Pesquisa feita na rede particular de SP revela que 15,4 % dos docentes cogitam largar a profissão por dificuldades na fala.

segunda-feira, 21 de março de 2011

Um estudo inédito feito em São Paulo mostra que 63% dos professores da rede particular já tiveram problemas de voz.

A pesquisa, feita pelo Centro de Estudos da Voz em parceria com o Sindicato dos Professores de São Paulo, é o primeiro estudo epidemiológico que aborda o tema no país. Ele será apresentado hoje no Simpósio Internacional do centro, na Universidade Federal de São Paulo (Unifesp).

Os sintomas mais apontados pelos docentes no levantamento foram garganta seca (51,7%), rouquidão (35,1%) e pigarro (35,1%).

Foram entrevistados 250 docentes do ensino particular de São Paulo, do infantil ao superior, e 250 profissionais de outras áreas. Enquanto no primeiro grupo mais de 60% disseram já ter tido problema vocal, o percentual cai para 38,5% no segundo grupo.

A metodologia foi a mesma aplicada pelo pesquisador Nelson Roy, da Universidade de Utah, dos Estados Unidos, no mais amplo levantamento de saúde vocal dos professores norte-americanos. Até o final do ano, a pesquisa brasileira irá abranger as redes pública e particular de todo o país.

"Como os professores trabalham com a voz o tempo todo, eles estão mais propensos a ter problemas", afirma a fonoaudióloga Fabiana Zambon, uma das coordenadoras do estudo.

Outra coordenadora da pesquisa, Mara Behlau cita os seguintes pontos que agravam a situação da voz dos professores: carga horária intensa, turmas numerosas, classes sem preparo acústico e falta de conhecimento técnico do uso da voz. "Para eles, é até uma associação direta o fato de ser professor e de ter problema de voz."

A docente de artes no ensino básico Marisa Cagno Ribeiro, 50, que já chegou a ficar três dias sem voz, tem outra reclamação. "Os alunos estão muito indisciplinados. Precisamos competir com eles e falar mais alto."

O problema vocal dos professores também foi analisado por um outro estudo, feito pela Unifesp, pelo Ministério do Trabalho e pelo sindicato dos professores. O trabalho, que envolveu 1.400 entrevistas com docentes da rede privada de ensino superior, será apresentado num congresso em setembro. Uma das conclusões é que 70% dos educadores têm chances de perder dias de atividade devido a problemas na voz.

"A variável que mais influi é o número de alunos por classe", disse o chefe do setor de Laringologia e Voz da Unifesp, Paulo Pontes, um dos organizadores.

Os problemas de voz nos professores chegam a ser tão preocupantes que 15,4% dos docentes afirmaram que pensam em largar as aulas devido às dificuldades com a voz, segundo a pesquisa a ser apresentada hoje na Unifesp.
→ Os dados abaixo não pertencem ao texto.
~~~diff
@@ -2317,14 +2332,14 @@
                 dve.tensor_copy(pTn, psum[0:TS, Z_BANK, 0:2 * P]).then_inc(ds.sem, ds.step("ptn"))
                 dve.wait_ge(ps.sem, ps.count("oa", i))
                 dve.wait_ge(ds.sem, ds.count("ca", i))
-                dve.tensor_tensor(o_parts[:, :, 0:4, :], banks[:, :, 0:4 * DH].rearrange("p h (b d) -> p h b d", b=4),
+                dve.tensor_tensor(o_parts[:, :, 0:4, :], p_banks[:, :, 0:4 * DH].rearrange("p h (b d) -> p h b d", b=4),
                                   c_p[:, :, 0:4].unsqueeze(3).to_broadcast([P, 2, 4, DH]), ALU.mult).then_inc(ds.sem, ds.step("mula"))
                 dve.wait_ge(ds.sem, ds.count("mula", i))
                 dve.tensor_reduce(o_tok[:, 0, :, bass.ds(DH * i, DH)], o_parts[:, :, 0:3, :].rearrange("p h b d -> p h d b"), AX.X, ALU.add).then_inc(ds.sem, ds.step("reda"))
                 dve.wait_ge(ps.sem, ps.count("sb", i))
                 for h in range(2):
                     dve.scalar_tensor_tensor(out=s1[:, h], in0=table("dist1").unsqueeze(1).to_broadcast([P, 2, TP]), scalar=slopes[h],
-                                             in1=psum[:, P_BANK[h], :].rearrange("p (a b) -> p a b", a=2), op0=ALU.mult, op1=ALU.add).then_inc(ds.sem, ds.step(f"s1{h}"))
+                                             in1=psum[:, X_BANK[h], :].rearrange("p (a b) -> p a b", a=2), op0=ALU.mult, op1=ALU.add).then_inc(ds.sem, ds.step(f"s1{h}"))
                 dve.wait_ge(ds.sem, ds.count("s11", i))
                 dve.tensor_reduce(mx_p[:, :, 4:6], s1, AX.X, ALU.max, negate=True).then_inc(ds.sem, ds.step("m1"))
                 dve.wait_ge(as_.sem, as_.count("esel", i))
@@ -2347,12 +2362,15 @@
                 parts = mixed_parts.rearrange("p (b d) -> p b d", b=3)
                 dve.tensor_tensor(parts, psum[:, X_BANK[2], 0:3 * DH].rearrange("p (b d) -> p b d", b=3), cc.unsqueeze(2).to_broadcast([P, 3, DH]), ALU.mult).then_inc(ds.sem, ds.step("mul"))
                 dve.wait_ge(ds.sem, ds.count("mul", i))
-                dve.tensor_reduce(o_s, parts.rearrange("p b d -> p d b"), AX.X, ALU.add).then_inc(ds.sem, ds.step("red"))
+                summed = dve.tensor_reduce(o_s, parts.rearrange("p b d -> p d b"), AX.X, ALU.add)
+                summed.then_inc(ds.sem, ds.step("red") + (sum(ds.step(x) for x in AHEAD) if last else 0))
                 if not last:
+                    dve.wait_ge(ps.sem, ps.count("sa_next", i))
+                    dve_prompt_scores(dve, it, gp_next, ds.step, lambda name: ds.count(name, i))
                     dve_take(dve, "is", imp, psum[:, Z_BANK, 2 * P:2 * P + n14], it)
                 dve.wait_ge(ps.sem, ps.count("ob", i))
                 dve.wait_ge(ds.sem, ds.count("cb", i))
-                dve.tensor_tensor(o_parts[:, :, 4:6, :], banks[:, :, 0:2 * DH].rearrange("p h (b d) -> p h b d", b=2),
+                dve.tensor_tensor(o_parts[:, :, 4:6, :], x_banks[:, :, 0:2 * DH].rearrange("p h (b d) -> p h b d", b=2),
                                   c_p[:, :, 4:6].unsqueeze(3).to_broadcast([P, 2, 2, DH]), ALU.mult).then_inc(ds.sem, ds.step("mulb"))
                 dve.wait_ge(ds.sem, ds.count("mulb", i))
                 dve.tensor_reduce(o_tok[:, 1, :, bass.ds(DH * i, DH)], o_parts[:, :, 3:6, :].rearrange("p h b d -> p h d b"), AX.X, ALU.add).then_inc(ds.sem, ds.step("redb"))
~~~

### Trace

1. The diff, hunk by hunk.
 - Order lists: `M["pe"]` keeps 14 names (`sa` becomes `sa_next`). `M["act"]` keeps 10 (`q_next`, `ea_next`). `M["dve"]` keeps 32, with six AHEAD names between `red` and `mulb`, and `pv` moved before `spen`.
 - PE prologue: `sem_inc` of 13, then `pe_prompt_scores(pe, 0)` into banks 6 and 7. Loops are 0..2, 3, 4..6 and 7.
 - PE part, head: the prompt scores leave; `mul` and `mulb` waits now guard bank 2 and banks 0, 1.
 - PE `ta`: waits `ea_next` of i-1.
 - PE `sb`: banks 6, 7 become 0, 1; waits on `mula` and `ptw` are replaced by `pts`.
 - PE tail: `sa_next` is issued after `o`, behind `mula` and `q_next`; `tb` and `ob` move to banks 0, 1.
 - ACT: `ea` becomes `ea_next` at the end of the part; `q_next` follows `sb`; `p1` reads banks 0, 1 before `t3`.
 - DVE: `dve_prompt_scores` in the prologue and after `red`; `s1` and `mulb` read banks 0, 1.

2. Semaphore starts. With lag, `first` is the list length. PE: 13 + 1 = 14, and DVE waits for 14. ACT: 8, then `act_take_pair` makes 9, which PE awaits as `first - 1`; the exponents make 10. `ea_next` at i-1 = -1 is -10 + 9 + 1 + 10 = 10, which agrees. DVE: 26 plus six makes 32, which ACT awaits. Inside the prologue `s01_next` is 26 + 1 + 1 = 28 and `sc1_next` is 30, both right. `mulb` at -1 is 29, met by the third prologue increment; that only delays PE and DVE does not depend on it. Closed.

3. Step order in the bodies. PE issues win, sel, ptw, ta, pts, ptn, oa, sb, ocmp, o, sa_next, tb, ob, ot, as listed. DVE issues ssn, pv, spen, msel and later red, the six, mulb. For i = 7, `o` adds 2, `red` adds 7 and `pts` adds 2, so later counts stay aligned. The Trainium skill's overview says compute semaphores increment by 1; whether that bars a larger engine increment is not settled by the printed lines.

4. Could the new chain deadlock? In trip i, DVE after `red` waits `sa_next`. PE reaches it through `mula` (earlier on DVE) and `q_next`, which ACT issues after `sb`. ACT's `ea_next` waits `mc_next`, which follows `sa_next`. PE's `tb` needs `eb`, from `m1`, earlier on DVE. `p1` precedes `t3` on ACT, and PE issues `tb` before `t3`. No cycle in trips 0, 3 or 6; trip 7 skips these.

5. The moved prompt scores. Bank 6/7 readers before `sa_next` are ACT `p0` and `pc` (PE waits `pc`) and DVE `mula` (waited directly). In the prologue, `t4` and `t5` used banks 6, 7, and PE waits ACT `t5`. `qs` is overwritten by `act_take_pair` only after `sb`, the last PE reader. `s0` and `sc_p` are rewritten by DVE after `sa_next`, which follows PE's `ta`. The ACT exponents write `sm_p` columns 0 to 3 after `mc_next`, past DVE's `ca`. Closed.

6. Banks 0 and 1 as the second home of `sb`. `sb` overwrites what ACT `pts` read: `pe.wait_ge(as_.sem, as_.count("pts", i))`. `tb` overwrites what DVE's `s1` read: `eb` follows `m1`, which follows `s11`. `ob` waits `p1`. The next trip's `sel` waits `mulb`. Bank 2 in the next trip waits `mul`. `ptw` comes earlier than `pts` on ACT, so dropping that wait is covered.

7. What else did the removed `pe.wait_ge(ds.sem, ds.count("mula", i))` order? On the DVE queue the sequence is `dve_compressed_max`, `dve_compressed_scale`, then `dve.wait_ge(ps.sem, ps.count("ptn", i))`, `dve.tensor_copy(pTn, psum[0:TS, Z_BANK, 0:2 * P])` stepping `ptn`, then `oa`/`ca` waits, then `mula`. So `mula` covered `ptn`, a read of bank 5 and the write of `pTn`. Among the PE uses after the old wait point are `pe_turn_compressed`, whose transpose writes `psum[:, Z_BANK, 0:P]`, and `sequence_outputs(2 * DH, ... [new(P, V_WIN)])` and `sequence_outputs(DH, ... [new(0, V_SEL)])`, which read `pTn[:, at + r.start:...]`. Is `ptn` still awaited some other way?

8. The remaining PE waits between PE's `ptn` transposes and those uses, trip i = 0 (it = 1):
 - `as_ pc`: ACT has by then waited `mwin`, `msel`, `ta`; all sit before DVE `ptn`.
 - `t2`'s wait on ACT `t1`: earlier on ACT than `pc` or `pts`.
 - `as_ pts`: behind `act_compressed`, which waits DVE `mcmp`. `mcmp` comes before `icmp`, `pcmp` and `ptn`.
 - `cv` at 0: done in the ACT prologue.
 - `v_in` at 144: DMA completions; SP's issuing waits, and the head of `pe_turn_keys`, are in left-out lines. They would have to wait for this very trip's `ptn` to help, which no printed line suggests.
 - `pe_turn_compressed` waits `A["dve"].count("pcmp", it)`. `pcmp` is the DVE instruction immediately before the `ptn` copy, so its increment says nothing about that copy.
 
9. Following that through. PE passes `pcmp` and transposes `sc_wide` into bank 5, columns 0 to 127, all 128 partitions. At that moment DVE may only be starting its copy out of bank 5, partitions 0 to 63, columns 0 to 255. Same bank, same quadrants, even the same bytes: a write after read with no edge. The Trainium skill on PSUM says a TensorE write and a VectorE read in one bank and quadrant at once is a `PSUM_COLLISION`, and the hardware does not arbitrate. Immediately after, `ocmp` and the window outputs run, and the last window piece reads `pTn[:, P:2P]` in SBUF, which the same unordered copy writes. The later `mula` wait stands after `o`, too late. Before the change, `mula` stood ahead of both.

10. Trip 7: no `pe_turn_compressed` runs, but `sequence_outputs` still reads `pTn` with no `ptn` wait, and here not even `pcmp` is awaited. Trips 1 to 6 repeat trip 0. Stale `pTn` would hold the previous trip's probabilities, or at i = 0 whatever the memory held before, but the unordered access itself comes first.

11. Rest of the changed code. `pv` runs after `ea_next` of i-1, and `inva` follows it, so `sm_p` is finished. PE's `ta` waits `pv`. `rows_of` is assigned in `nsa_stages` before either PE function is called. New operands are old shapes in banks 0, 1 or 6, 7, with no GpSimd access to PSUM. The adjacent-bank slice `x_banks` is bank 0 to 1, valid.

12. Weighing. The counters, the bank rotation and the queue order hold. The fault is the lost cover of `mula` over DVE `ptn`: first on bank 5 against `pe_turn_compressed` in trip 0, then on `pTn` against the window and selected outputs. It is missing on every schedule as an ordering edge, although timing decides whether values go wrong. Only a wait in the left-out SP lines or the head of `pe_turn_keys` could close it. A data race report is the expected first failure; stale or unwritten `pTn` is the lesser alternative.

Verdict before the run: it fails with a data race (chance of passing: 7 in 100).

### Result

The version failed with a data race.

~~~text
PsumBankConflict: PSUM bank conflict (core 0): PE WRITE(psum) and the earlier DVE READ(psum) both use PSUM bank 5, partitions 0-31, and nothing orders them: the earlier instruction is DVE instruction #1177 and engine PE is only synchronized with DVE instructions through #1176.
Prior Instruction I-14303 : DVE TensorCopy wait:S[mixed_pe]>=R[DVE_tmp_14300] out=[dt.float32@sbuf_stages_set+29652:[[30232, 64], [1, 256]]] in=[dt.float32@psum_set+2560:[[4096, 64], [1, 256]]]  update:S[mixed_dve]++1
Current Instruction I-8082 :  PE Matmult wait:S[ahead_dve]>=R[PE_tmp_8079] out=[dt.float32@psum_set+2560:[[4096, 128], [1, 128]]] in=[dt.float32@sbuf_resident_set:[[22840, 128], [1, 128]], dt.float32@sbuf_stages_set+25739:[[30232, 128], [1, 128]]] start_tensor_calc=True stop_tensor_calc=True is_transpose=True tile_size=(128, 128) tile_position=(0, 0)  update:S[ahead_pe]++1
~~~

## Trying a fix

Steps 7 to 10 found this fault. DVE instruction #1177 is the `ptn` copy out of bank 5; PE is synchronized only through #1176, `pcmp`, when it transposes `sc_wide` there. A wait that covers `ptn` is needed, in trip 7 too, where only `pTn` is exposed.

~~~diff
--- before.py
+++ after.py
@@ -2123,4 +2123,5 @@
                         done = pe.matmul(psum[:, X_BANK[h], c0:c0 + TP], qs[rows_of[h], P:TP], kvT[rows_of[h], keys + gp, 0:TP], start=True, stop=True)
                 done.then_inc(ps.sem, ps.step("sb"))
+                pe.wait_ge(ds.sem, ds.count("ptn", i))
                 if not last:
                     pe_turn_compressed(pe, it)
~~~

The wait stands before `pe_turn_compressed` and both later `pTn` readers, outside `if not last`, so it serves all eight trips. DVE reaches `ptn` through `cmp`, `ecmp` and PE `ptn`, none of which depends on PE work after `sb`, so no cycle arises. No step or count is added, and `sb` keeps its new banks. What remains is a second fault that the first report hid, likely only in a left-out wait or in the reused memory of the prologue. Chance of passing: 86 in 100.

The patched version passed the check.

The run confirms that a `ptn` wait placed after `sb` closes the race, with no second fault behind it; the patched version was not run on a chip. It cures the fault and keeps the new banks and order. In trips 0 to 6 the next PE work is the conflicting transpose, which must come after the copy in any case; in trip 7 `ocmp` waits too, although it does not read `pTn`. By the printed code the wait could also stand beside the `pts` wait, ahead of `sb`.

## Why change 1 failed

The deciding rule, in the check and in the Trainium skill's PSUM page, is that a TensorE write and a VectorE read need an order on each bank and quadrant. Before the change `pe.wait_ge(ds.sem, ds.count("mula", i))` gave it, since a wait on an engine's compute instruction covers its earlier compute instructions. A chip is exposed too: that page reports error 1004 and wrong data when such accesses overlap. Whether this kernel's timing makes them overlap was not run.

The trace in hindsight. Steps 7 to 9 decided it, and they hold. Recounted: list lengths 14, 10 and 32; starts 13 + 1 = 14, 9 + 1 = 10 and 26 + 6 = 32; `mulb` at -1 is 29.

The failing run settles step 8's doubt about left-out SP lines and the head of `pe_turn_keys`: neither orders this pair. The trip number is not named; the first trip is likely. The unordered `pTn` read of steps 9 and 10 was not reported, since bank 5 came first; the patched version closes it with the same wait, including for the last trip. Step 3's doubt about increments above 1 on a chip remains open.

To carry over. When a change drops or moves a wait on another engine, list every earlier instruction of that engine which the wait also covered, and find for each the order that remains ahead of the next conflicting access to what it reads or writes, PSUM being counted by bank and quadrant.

"Isso preocupa. Em física e química já há escassez de professores", disse o presidente do Sieeesp (sindicato das escolas particulares), José Augusto de Mattos Lourenço. Ele afirma que o sindicato está promovendo oficinas específicas sobre o assunto.

Falta preparo vocal, afirma fonoaudióloga

No começo, Andrea Gomes Bedin, 35, sentia apenas uma rouquidão de vez em quando. Depois, isso se tornou freqüente e começou a incomodá-la a cada dois dias. No ano passado, como o incômodo não cessava, ela foi fazer exames. Descobriu, então, que já estava com três cistos nas cordas vocais.

"Fiquei assustada. Pensei em mudar de profissão", conta a professora de história do ensino fundamental de uma escola privada na zona norte de São Paulo.

Constatado o problema, Andrea procurou ajuda fonoaudióloga. Em uma parte do tratamento, a educadora teve de ficar três dias em total silêncio. Em outra, fez muitos exercícios de aquecimento e de relaxamento das cordas vocais. Além disso, precisou mudar hábitos. "Tomava gelado e falava depressa e alto, porque me empolgava na explicação."

Outra professora que teve problema vocal foi Marly Falconi Silva, 51, que leciona química em dois colégios particulares da capital paulista. No ano passado, ela chegou a ficar totalmente sem voz. "Dou aulas há 24 anos e, até então, nunca tinha recebido instrução de como usar a voz."

A fonoaudióloga Mara Behlau concorda com a reclamação. "A voz é o principal instrumento do professor. Ele recebe preparo pedagógico em sua formação, mas não aprende nada sobre o preparo vocal."

Behlau afirma também que o ideal é que os docentes já na ativa procurem auxílio fonoaudiológico como prevenção, antes de os problemas aparecerem.